We all hear scary stories on Halloween: razor blades in caramel apples, poisoned candy, metal shavings in lollipops and maybe even a serial killer or two wearing hockey masks. Eerie tales – some factual, some urban legend – are part of the holiday's spirit.

But food activists bombard us with horror stories about our food the other 364 days of the year.

It's time to rip the masks off these anti-treat tricksters.

Consider the recent hubbub about high fructose corn syrup. Some scaremongers have turned this corn sugar into a veritable bogeyman, claiming it plays a special role in making kids fat.

Nonsense. The human body can't tell the difference between corn sugar and table sugar. The American Dietetic Association says it's "nutritionally equivalent to sucrose (table sugar)," and the American Medical Association says it "does not appear to contribute to obesity more than other caloric sweeteners."

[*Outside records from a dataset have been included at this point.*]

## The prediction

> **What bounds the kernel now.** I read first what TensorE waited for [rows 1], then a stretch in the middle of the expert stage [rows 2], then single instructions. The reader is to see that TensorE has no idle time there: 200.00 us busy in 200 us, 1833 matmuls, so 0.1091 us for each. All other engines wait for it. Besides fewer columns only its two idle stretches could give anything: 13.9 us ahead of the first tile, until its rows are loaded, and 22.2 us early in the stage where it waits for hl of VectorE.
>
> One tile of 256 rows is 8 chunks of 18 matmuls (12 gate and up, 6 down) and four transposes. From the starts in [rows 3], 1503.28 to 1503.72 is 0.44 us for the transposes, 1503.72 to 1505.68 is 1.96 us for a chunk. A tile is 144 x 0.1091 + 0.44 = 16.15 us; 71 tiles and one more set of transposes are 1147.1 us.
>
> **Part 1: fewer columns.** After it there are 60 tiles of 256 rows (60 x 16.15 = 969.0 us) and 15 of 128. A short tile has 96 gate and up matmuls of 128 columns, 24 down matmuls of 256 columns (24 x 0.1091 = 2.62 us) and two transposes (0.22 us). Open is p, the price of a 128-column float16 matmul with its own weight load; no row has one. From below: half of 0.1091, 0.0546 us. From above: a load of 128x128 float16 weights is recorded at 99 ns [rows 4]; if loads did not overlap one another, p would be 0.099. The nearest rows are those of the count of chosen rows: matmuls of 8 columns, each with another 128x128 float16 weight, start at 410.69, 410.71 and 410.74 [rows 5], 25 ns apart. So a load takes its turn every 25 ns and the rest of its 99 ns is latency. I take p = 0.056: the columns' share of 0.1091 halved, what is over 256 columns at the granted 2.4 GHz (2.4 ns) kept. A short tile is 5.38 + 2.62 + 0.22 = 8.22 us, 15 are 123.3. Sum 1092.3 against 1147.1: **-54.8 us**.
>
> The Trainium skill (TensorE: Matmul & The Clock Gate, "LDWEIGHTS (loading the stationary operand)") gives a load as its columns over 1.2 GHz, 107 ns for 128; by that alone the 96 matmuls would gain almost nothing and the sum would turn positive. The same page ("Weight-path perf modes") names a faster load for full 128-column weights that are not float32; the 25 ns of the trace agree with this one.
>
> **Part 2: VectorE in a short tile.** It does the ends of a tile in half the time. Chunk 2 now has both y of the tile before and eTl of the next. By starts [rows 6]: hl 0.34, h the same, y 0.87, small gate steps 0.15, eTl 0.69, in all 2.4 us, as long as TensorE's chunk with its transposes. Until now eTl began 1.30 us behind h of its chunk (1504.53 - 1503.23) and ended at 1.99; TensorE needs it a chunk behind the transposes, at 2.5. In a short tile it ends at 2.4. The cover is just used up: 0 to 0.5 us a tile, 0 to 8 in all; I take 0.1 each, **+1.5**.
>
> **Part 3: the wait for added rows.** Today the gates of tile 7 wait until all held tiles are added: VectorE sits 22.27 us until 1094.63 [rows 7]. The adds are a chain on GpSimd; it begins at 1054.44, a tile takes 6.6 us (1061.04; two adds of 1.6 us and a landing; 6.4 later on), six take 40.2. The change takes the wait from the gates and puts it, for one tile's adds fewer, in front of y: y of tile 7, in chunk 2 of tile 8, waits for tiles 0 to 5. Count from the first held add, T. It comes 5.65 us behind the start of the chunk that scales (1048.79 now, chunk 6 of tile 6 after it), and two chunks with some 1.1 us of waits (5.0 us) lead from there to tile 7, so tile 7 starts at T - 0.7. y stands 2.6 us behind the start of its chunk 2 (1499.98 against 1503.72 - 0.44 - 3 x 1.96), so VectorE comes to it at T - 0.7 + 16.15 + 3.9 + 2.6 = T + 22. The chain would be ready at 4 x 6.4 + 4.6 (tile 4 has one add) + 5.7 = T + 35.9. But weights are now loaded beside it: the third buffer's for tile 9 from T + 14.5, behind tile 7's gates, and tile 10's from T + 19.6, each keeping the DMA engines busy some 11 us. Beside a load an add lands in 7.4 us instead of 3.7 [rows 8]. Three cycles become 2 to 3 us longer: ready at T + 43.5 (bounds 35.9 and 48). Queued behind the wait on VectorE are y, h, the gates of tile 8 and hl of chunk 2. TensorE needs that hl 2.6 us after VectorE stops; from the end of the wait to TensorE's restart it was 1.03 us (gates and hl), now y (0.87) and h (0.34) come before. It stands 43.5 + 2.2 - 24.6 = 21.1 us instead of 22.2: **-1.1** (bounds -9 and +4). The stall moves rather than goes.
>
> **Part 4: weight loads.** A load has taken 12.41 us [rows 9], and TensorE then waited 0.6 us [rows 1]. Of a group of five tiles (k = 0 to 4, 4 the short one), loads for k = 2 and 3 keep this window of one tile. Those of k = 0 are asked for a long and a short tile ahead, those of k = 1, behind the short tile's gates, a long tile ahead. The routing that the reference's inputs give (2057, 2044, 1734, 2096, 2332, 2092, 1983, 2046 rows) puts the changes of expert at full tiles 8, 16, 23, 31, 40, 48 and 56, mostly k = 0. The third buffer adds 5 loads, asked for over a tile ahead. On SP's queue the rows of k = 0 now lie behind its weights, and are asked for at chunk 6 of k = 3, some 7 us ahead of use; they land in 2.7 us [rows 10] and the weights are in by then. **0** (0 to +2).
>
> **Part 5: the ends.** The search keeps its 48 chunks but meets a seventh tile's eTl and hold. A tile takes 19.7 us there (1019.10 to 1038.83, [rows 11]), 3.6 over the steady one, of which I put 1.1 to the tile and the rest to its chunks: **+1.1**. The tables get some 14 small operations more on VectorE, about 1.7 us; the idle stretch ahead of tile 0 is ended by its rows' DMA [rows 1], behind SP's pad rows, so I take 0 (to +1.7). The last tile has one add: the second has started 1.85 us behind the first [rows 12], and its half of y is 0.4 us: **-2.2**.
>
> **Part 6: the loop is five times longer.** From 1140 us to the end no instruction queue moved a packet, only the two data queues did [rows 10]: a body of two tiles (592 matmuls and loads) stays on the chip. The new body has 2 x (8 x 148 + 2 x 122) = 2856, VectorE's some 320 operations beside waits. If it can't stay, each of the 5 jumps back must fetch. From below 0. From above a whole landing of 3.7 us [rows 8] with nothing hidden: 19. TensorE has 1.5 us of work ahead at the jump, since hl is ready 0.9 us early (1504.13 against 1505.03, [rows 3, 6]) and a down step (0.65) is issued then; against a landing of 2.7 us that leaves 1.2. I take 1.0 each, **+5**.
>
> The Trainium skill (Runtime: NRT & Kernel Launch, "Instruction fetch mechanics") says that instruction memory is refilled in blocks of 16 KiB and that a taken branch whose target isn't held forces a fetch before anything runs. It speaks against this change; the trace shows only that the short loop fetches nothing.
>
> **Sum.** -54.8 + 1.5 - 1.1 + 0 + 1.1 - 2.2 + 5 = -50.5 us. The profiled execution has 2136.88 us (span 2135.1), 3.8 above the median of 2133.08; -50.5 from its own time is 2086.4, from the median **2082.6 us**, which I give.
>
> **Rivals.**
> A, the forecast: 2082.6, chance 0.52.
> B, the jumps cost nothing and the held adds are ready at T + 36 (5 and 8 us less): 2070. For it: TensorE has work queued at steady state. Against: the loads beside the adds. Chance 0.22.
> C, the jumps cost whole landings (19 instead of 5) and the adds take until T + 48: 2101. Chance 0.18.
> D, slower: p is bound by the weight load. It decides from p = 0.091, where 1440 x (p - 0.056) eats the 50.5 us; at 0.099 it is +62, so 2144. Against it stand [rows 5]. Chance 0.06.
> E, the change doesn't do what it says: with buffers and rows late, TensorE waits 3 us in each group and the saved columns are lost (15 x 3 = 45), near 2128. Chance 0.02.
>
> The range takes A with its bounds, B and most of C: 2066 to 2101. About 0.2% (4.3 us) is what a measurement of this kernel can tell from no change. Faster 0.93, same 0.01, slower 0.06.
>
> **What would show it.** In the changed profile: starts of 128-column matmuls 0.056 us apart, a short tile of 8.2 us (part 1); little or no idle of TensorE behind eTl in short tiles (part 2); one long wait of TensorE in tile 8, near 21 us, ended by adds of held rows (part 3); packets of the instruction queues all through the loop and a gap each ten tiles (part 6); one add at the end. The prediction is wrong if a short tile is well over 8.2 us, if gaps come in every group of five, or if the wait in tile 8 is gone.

At long last, doctors and nutritionists are beginning to preach that sugar is sugar and calories are calories. It's a parent's job to make sure kids don't pig out too much on their Halloween stash. And no one should pretend a candy calorie is more fattening than a pasta calorie.

Some activists, though, love to tell a fairy tale about certain calories – the ones in candy and soft drinks – having the singular power to make us fat. A few even claim secret chemicals in our foods conspire to help us gain weight. (TV's "Dr. Oz" recently promoted this myth.) Everything from soup to nuts, the story goes, poses a threat to our bodies' hormone systems.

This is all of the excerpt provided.